Like so many other legal consequences of marriage, if only the married can get them, what kind of a choice do we really get when we get the right to marry?

Monday, June 9, 2008

YOU CAN MARRY -- BUT SHOULD YOU?

Readers of this blog --and my book -- know that I don't think marriage should be the dividing line in law for relationships that count and those that don't. But now that same-sex couples from all over the country can marry in California as of June 17, many are thinking...should we or shouldn't we? There ARE legal consequences from marrying, and some should make couples think twice. (Caveat: Talk to a lawyer in your state about the consequences of marrying. This blog is not legal advice specifically tailored to you.)

Right now, federal law does not recognize same-sex marriages, but that could change. Barack Obama supports law reform that would treat a couple married under state law as married for all federal law purposes as well. So here is sobering example of how being married under federal law might disadvantage you.

If you are an aging couple and one of you is facing nursing home care for which you need Medicaid payment, you may not want to marry if you own some or all of your assets now in separate names. The assets of both spouses are considered available to pay for either spouse's nursing home care. It doesn't matter whose name is on the asset and it doesn't matter if the couple has a prenuptial agreement. The "noninstitutionalized" spouse will only be able to keep a certain amount of money (called a "resource allowance"); everything else must be used to pay for the care or must be "spent down" before the other spouse is eligible for Medicaid.

The "noninstitutionalized" spouse will be able to remain in the couple's home, but an unmarried partner can also remain in a jointly-owned home, although for an unmarried couple the government may collect part of the value of the home after it is sold. (But the partner will never be forced to sell the home and move out.)

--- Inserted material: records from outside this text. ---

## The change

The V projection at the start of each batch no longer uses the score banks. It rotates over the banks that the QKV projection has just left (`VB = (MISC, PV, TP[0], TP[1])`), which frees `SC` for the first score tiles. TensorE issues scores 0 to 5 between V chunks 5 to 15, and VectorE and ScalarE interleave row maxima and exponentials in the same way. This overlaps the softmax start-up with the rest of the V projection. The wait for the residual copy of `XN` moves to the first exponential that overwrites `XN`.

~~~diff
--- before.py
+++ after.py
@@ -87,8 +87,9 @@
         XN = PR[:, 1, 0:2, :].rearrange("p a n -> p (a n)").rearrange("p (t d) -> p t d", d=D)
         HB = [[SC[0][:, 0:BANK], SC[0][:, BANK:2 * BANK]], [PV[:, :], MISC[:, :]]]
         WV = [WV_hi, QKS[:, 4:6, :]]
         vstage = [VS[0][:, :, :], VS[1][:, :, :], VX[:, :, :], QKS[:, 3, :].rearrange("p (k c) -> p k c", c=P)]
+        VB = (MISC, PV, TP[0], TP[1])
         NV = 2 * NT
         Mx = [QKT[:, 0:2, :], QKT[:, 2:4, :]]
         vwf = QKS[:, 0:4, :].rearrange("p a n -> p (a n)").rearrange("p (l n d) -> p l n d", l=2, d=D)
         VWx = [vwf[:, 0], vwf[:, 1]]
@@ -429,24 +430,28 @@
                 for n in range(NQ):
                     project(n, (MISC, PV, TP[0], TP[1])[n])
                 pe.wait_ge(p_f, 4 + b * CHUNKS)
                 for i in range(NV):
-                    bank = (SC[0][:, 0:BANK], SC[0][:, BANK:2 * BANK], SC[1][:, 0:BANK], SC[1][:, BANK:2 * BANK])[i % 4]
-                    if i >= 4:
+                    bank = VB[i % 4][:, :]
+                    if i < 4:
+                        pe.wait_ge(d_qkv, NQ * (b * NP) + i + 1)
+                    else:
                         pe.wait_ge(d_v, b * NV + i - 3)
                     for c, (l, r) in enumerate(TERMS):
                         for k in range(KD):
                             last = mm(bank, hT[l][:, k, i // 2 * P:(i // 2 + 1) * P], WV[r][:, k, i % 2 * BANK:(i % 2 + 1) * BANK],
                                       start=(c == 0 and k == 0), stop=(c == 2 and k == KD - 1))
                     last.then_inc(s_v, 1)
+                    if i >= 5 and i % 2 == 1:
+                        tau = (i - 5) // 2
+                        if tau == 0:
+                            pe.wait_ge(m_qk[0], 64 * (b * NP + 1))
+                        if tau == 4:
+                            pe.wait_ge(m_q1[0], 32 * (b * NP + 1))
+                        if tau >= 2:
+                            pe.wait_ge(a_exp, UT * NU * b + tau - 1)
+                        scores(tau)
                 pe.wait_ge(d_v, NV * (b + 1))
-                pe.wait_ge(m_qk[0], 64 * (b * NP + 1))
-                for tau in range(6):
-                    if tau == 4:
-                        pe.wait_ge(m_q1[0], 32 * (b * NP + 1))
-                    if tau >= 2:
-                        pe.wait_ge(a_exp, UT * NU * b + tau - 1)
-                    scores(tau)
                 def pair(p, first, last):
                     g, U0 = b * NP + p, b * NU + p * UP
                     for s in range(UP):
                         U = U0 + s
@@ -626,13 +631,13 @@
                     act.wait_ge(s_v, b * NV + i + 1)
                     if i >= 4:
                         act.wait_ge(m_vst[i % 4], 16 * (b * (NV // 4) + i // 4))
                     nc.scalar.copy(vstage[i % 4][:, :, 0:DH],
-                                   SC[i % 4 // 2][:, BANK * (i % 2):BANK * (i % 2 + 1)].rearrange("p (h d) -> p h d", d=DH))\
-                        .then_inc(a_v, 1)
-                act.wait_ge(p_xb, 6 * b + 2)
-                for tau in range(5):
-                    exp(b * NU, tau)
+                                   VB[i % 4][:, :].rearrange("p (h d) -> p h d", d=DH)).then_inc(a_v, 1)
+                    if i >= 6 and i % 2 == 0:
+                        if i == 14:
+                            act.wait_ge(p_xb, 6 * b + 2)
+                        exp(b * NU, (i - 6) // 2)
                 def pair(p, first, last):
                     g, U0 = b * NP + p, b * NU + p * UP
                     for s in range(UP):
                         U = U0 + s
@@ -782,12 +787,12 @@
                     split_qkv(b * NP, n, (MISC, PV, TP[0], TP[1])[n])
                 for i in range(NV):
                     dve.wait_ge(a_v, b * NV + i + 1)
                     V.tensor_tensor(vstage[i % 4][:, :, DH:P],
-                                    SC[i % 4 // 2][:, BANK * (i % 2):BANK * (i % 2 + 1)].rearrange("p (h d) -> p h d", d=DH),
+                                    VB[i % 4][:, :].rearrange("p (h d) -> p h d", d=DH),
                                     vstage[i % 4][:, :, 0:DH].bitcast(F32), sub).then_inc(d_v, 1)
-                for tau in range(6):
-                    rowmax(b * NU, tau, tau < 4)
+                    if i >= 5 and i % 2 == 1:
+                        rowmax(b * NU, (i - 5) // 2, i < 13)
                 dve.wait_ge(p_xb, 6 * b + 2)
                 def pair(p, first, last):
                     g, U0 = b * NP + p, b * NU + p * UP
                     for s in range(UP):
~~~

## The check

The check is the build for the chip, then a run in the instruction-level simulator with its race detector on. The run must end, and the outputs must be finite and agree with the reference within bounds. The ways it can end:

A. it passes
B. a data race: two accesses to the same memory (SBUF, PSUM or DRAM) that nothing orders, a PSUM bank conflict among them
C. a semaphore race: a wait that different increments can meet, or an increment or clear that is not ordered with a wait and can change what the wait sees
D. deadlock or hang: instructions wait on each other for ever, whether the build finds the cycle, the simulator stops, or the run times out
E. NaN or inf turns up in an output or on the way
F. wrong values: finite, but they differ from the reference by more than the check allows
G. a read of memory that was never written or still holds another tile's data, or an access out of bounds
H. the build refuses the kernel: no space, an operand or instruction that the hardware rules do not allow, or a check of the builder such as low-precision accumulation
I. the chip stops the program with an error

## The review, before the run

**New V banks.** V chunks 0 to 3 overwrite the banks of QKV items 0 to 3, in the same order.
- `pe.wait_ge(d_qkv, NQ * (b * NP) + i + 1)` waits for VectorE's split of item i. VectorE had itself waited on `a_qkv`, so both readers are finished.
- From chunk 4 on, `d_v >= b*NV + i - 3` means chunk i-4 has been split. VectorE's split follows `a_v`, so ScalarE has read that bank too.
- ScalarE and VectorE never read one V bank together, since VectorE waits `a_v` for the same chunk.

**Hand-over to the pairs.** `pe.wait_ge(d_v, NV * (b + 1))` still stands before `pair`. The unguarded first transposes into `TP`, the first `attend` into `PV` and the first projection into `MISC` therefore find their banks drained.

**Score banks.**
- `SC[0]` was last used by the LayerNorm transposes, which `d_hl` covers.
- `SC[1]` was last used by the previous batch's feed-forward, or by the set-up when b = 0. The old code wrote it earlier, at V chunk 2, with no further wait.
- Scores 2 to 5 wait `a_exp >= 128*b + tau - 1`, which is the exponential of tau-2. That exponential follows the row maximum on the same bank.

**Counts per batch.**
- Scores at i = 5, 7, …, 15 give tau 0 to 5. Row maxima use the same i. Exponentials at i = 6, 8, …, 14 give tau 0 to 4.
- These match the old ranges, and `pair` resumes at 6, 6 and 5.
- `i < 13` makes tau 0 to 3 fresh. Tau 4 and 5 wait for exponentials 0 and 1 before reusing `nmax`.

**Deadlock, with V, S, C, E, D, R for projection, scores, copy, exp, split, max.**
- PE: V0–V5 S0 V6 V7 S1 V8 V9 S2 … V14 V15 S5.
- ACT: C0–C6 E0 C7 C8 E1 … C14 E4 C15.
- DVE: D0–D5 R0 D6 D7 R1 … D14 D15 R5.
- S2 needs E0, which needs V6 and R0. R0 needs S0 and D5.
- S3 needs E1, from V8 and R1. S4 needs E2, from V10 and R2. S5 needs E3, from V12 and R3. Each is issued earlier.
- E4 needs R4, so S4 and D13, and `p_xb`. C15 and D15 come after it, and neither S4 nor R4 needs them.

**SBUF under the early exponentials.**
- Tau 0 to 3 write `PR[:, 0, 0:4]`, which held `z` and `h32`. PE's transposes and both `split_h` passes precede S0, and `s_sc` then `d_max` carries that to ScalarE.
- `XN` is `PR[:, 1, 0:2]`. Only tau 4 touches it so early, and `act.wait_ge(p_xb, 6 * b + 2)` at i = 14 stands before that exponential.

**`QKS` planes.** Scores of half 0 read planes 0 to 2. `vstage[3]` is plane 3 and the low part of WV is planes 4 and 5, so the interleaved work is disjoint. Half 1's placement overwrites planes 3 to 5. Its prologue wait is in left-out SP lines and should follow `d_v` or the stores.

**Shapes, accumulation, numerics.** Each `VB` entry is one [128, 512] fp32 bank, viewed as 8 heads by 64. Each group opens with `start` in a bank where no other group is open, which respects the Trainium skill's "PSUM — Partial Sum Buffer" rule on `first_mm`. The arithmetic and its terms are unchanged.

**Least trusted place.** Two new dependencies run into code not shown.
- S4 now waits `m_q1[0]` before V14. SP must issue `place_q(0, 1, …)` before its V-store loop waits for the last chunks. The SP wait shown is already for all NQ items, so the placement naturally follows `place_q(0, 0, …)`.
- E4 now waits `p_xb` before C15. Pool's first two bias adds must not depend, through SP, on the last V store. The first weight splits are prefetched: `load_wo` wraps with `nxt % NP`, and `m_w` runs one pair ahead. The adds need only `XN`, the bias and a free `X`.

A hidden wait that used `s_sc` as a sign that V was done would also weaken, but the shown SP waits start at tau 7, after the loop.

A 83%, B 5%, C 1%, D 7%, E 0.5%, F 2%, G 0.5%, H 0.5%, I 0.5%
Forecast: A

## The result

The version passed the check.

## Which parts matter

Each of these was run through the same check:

One instance where the couple would be better off married is if the partner facing nursing home care owns most of the assets and the partner who won't be in the nursing home has little assets in his own name. As a married couple, the spousal resource allowance will be available to the "noninstitutionalized" partner; as an unmarried couple, the person entering the nursing home will have to spend down everything, leaving nothing for his partner.

Confusing? You bet! If you think this circumstance applies to you, consult an expert in "elder law" in your state. Some rules do vary from state to state, so what I've written here isn't legal advice you should rely upon.